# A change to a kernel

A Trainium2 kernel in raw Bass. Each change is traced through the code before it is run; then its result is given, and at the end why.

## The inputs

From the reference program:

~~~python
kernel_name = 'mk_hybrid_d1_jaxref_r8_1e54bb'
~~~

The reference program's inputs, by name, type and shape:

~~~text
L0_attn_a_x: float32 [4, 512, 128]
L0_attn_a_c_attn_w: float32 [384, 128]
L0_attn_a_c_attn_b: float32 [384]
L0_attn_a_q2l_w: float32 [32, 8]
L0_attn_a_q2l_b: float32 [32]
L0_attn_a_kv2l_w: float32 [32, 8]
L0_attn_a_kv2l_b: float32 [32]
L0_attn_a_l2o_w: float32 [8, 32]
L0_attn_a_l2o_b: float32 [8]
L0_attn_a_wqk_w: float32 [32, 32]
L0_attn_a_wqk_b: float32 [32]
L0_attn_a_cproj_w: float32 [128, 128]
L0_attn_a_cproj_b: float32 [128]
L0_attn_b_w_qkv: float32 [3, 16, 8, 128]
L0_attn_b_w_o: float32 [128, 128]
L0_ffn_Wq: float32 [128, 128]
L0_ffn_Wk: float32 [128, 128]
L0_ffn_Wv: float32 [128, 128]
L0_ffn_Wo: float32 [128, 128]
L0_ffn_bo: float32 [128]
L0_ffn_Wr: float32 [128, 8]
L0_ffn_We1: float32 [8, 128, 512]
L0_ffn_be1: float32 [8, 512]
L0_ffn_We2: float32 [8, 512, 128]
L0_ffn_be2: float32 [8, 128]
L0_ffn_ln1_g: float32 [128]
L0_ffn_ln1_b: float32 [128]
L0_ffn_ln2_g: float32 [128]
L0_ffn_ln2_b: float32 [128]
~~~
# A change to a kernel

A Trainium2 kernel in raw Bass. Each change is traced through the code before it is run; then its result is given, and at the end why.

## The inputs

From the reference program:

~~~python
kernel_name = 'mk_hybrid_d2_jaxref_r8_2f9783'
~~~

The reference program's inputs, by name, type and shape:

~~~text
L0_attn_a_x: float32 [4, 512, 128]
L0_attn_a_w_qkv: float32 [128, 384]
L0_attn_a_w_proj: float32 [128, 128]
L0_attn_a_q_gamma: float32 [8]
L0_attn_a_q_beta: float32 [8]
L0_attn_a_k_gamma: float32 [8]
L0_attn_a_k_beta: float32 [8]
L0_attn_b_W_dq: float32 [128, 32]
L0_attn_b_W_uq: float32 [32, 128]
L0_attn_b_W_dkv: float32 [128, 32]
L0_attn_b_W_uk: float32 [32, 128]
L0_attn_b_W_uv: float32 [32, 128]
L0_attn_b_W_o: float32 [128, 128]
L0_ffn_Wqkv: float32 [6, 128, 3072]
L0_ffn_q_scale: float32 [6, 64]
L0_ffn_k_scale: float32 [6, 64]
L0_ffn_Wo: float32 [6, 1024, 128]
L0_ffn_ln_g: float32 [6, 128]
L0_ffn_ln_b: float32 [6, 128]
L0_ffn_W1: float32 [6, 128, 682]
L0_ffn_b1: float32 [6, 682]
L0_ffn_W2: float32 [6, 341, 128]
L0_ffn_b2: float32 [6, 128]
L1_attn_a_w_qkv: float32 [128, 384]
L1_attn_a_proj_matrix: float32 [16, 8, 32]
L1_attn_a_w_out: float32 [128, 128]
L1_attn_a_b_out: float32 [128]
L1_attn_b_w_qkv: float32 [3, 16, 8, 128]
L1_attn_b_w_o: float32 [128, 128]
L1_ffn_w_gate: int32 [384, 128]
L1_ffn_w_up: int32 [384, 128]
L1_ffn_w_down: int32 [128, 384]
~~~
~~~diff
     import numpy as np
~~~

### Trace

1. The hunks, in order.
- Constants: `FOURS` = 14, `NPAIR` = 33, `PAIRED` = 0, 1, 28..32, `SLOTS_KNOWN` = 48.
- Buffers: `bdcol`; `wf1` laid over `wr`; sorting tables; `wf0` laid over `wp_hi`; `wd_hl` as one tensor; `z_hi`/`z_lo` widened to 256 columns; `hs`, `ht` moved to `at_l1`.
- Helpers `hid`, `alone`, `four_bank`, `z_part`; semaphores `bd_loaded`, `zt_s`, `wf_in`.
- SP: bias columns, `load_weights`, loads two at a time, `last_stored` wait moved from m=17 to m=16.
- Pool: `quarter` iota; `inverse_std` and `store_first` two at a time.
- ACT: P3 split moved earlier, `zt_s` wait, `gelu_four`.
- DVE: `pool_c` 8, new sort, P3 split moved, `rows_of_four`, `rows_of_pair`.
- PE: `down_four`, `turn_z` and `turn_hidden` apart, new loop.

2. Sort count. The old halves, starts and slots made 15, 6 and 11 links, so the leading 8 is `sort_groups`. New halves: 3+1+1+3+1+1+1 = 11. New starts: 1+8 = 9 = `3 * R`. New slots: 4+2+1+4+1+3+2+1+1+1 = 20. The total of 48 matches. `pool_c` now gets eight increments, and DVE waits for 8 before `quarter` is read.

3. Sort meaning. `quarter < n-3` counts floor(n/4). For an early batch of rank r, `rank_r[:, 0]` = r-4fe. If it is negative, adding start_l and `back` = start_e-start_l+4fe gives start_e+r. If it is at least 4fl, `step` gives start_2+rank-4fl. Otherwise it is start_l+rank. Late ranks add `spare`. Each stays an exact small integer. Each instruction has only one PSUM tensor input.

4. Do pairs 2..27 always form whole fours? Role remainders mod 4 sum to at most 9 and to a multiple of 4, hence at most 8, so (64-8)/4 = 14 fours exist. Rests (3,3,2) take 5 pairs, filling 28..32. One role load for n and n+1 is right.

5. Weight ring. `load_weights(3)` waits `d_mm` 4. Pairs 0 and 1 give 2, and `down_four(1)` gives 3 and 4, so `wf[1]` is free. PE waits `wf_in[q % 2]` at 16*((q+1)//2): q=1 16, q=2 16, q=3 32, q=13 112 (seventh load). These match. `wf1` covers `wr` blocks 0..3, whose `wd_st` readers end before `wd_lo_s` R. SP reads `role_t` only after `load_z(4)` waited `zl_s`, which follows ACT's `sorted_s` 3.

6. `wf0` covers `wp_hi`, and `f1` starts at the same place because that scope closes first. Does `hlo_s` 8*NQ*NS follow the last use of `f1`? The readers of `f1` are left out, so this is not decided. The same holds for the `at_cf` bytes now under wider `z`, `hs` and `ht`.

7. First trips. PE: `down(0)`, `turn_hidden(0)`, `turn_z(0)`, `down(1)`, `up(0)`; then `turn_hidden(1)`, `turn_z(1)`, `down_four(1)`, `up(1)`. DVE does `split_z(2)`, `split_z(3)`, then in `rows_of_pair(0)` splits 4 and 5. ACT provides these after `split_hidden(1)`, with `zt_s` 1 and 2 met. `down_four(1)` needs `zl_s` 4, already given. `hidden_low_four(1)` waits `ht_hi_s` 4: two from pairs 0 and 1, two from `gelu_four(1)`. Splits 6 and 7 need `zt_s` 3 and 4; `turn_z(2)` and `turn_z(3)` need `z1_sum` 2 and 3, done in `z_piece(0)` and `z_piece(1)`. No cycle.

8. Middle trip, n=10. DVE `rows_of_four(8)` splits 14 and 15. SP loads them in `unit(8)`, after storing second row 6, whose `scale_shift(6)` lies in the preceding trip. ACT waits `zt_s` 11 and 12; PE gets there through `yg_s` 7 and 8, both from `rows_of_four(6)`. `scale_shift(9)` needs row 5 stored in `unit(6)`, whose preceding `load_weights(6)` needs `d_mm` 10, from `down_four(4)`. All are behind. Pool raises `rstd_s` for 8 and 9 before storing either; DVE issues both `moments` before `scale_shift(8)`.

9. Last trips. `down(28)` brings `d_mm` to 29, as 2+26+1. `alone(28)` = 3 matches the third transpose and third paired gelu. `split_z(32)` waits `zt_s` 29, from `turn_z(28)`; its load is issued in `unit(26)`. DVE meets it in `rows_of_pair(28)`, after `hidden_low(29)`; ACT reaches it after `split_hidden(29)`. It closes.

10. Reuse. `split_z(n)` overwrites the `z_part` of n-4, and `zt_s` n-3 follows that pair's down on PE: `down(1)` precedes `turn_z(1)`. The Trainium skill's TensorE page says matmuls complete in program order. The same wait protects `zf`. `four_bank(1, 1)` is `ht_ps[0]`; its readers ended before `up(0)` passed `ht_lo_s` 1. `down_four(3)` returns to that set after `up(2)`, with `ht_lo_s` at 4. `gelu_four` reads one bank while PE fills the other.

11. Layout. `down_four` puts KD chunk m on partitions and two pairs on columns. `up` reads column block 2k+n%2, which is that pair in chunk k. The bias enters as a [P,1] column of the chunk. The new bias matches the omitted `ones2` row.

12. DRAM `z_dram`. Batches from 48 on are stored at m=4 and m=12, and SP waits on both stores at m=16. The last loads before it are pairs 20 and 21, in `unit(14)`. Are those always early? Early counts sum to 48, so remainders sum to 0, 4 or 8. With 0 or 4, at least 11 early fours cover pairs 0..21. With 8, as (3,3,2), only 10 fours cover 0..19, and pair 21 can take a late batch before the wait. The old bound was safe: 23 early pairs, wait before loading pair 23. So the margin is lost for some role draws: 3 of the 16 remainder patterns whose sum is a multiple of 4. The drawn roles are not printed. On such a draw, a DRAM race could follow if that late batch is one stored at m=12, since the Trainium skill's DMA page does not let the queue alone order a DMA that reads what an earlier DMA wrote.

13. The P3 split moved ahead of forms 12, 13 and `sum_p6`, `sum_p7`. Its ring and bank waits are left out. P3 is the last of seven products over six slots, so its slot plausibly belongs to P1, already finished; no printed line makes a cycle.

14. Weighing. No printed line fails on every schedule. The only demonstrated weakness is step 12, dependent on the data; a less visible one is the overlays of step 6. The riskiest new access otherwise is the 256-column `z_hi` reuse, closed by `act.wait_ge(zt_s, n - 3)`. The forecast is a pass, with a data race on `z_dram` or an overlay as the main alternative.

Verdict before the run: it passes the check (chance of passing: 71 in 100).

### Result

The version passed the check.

= = = = = = =

Nothing but the lines above from the one containing "9. Last trips." through the one containing "fills the other." should appear in the answer, each repeated exactly.

9. Last trips. `down(28)` brings `d_mm` to 29, as 2+26+1. `alone(28)` = 3 matches the third transpose and third paired gelu. `split_z(32)` waits `zt_s` 29, from `turn_z(28)`; its load is issued in `unit(26)`. DVE meets it in `rows_of_pair(28)`, after `hidden_low(29)`; ACT reaches it after `split_hidden(29)`. It closes.

10. Reuse. `split_z(n)` overwrites the `z_part` of n-4, and `zt_s` n-3 follows that pair's down on PE: `down(1)` precedes `turn_z(1)`. The Trainium skill's TensorE page says matmuls complete in program order. The same wait protects `zf`. `four_bank(1, 1)` is `ht_ps[0]`; its readers ended before `up(0)` passed `ht_lo_s` 1. `down_four(3)` returns to that set after `up(2)`, with `ht_lo_s` at 4. `gelu_four` reads one bank while PE fills the other.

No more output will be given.